Homeoffice wird immer beliebter – sowohl bei Banken wie auch bei Technologieunternehmen oder anderswo. Zudem verlieren die schrulligen Läden und Bars, die das Leben in einer Stadt zum Spass machten, in der Corona-Krise ihre Reizwirkung. Das ändert vielerorts die Präferenzen, wo man leben will. Und es ändert das Kräfteverhältnis zwischen Vermietern und Mietern.
Christine Chung, 26, ist eine von denen, die das zu nutzen wissen. Sie hat es gerade geschafft, eine Mietreduktion von neun Prozent für das Haus auszuhandeln, das sie mit drei anderen in Sydneys trendigem Stadtteil Enmore, etwa 10 Kilometer vom Stadtzentrum entfernt, teilt. Es war nicht einfach - der Immobilienmakler verbrachte den grössten Teil der letzten fünf Wochen damit, Anrufen auszuweichen -, bevor der Vermieter sich bereit erklärte, die Miete von 895 australischen Dollar pro Woche auf 810 Dollar zu senken. Die Mieten werden in Australien normalerweise wöchentlich angegeben.
"Ich werde am Ende des Mietvertrags auf eine weitere Mietsenkung drängen", sagte Chung. "Der Markt hat sich verändert."

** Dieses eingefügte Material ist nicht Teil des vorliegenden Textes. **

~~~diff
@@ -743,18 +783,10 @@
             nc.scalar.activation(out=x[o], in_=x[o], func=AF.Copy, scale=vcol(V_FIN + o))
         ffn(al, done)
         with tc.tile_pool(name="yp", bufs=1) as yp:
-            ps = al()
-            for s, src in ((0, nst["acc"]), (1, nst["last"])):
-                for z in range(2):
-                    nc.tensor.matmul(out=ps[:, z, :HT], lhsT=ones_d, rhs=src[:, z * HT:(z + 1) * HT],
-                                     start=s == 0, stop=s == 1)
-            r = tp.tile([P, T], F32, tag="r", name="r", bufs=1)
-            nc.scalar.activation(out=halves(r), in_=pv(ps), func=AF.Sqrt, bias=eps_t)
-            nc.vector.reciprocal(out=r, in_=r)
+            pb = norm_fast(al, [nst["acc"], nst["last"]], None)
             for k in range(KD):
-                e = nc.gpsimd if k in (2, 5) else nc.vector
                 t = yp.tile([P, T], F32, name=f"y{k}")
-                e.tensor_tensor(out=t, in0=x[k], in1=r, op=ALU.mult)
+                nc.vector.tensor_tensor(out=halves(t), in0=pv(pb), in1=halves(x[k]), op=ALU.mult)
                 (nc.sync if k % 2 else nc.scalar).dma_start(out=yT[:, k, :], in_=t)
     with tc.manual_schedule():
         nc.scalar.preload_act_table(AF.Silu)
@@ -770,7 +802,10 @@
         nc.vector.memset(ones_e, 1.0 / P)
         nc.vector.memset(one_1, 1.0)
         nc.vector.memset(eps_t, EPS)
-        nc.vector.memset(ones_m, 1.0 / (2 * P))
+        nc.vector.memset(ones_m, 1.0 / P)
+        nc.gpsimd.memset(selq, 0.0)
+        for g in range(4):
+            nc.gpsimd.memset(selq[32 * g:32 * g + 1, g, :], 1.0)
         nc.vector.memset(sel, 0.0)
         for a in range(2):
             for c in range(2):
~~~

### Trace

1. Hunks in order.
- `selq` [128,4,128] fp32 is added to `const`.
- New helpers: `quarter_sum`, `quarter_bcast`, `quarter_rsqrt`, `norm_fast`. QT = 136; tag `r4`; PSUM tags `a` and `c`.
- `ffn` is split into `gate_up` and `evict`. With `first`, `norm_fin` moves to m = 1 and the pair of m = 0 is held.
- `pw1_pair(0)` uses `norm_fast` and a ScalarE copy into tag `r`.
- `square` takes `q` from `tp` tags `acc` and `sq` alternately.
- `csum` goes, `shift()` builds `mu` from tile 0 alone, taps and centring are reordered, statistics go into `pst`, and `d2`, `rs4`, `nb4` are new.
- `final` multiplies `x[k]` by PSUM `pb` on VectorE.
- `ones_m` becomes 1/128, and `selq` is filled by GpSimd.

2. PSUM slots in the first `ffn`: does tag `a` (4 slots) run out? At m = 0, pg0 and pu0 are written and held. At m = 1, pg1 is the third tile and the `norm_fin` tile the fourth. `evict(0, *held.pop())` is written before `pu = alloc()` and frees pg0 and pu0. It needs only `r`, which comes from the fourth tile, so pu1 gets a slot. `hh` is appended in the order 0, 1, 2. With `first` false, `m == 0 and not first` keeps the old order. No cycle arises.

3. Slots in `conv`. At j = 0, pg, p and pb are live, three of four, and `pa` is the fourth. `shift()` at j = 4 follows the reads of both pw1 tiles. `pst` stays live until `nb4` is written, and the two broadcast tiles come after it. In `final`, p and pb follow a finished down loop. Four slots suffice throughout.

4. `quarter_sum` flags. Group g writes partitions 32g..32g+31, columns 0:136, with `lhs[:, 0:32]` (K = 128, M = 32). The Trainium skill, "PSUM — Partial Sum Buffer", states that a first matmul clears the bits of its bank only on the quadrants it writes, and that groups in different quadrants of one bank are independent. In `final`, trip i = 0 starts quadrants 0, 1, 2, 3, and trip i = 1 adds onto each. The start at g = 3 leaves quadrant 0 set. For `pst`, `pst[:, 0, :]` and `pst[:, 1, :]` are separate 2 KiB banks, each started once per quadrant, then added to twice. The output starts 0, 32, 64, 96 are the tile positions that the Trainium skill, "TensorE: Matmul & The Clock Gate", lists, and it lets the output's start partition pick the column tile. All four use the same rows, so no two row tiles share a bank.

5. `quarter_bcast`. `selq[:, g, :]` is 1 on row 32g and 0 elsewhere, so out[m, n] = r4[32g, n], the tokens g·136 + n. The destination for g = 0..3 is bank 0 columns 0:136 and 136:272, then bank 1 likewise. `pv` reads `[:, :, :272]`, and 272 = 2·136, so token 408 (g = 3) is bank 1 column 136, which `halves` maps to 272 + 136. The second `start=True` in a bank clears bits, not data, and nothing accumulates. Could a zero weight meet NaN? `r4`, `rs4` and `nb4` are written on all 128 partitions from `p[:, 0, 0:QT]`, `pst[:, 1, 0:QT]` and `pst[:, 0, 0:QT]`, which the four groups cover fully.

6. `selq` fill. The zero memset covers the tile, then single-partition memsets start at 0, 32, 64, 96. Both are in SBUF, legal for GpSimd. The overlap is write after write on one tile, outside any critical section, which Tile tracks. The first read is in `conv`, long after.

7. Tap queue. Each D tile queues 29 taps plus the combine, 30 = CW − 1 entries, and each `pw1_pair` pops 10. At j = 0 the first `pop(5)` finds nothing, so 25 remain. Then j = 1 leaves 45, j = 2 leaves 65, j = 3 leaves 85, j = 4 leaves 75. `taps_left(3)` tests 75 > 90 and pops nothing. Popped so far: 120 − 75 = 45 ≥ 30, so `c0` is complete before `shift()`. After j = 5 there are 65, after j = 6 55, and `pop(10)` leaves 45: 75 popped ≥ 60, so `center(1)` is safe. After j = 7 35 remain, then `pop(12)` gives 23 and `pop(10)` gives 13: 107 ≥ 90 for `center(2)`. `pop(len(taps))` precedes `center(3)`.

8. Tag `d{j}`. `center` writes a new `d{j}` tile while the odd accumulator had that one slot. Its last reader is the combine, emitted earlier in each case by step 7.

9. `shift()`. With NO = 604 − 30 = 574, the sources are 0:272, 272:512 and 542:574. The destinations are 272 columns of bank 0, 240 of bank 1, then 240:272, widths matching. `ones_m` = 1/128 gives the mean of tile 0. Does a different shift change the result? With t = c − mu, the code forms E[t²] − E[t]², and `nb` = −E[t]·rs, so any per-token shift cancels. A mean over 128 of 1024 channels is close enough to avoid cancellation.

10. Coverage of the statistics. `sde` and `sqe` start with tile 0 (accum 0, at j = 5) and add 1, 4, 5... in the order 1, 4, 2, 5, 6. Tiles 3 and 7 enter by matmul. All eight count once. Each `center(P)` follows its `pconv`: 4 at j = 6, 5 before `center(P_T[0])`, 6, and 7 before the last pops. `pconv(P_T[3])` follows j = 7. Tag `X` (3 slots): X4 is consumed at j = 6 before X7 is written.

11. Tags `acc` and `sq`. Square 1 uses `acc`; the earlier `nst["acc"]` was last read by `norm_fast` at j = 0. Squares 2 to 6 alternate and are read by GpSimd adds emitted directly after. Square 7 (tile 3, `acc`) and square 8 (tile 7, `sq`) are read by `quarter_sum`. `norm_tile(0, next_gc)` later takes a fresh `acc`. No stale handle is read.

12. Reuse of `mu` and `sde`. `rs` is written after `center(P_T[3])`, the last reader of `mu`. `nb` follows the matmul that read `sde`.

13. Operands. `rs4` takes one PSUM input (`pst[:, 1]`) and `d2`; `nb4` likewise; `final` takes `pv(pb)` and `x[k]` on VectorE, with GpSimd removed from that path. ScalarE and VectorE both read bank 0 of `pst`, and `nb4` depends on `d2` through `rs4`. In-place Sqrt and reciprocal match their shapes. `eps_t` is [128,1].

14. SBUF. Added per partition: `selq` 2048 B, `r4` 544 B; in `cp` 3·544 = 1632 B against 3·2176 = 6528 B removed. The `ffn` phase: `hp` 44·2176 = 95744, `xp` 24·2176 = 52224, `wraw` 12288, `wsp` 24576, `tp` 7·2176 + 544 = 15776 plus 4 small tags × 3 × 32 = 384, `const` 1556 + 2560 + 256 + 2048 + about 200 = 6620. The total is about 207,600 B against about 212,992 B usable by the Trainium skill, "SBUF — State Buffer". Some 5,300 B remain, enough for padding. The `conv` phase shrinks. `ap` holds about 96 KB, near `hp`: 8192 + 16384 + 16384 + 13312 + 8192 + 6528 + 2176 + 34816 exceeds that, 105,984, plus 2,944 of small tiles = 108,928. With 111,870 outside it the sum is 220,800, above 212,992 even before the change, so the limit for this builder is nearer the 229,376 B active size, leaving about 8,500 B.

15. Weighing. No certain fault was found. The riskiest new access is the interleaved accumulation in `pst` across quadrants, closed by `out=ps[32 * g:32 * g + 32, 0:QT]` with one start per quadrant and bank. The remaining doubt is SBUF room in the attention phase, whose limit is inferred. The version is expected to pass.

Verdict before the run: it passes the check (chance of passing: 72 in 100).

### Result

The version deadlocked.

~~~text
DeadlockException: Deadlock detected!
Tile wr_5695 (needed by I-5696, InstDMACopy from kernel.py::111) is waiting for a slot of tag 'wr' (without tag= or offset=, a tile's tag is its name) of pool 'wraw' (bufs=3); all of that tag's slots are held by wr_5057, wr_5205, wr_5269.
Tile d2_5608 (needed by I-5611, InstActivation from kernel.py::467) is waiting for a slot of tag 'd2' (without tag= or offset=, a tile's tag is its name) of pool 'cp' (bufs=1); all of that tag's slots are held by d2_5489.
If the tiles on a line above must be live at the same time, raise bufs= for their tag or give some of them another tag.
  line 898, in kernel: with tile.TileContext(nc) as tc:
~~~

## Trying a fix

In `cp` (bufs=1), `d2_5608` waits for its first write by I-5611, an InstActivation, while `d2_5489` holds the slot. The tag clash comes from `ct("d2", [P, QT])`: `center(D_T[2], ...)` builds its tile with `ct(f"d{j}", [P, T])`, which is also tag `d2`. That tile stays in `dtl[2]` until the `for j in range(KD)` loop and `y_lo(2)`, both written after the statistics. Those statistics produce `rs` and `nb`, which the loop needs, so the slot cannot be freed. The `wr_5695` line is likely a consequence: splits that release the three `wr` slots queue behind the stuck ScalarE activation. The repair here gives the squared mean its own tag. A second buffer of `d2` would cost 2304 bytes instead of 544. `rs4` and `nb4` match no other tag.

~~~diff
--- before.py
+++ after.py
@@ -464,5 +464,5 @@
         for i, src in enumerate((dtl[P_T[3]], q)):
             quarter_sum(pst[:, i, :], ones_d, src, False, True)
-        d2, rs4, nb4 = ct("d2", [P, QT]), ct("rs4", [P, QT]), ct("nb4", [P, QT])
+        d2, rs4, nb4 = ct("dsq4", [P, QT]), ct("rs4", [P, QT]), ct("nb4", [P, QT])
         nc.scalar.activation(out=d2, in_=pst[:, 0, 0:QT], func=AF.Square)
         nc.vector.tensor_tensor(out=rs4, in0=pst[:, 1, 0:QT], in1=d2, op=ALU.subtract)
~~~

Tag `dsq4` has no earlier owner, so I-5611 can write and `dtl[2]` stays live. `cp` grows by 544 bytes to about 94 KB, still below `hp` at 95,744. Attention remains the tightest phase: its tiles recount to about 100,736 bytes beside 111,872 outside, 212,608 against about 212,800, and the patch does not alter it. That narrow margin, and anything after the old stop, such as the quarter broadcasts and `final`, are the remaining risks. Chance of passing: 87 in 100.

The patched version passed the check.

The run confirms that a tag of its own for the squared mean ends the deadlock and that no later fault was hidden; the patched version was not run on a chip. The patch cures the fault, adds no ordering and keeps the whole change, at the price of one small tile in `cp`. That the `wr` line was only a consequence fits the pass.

Geht man in die grünen Vororte, zeigt sich ein anderes Bild. Wohlhabende Berufstätige, die darauf wetten, nie wieder ganztägig im Büro sein zu müssen, sind bereit, einen längeren Weg gegen mehr Platz und grössere Gärten einzutauschen. Dort steigen die Preise trotz der sich abzeichnenden globalen Rezession.
NEW YORK
In Westchester County - einer Region nördlich von New York mit mehr als 20.000 Hektar Parklandschaft – sind die Kaufpreise für Einfamilienhäuser gegenüber dem Vorjahr um 16 Prozent angestiegen.
Im Gegensatz dazu sind Manhattan-Apartments so günstig wie seit 2013 nicht mehr. Die Angebote haben sich gegenüber dem Vorjahr verdreifacht, während die Durchschnittsmiete um 11 Prozent gefallen ist - wobei die Preise für Studios noch stärker zurückgingen.
Da die Büros noch immer kaum bevölkert sind und das Leben nicht mehr so pulsiert wie vor Corona - Veranstaltungsorte wie das Broadway-Theater bleiben bis Mai geschlossen – verliert der teuerste Stadtteil der Stadt etwas von seiner Anziehungskraft.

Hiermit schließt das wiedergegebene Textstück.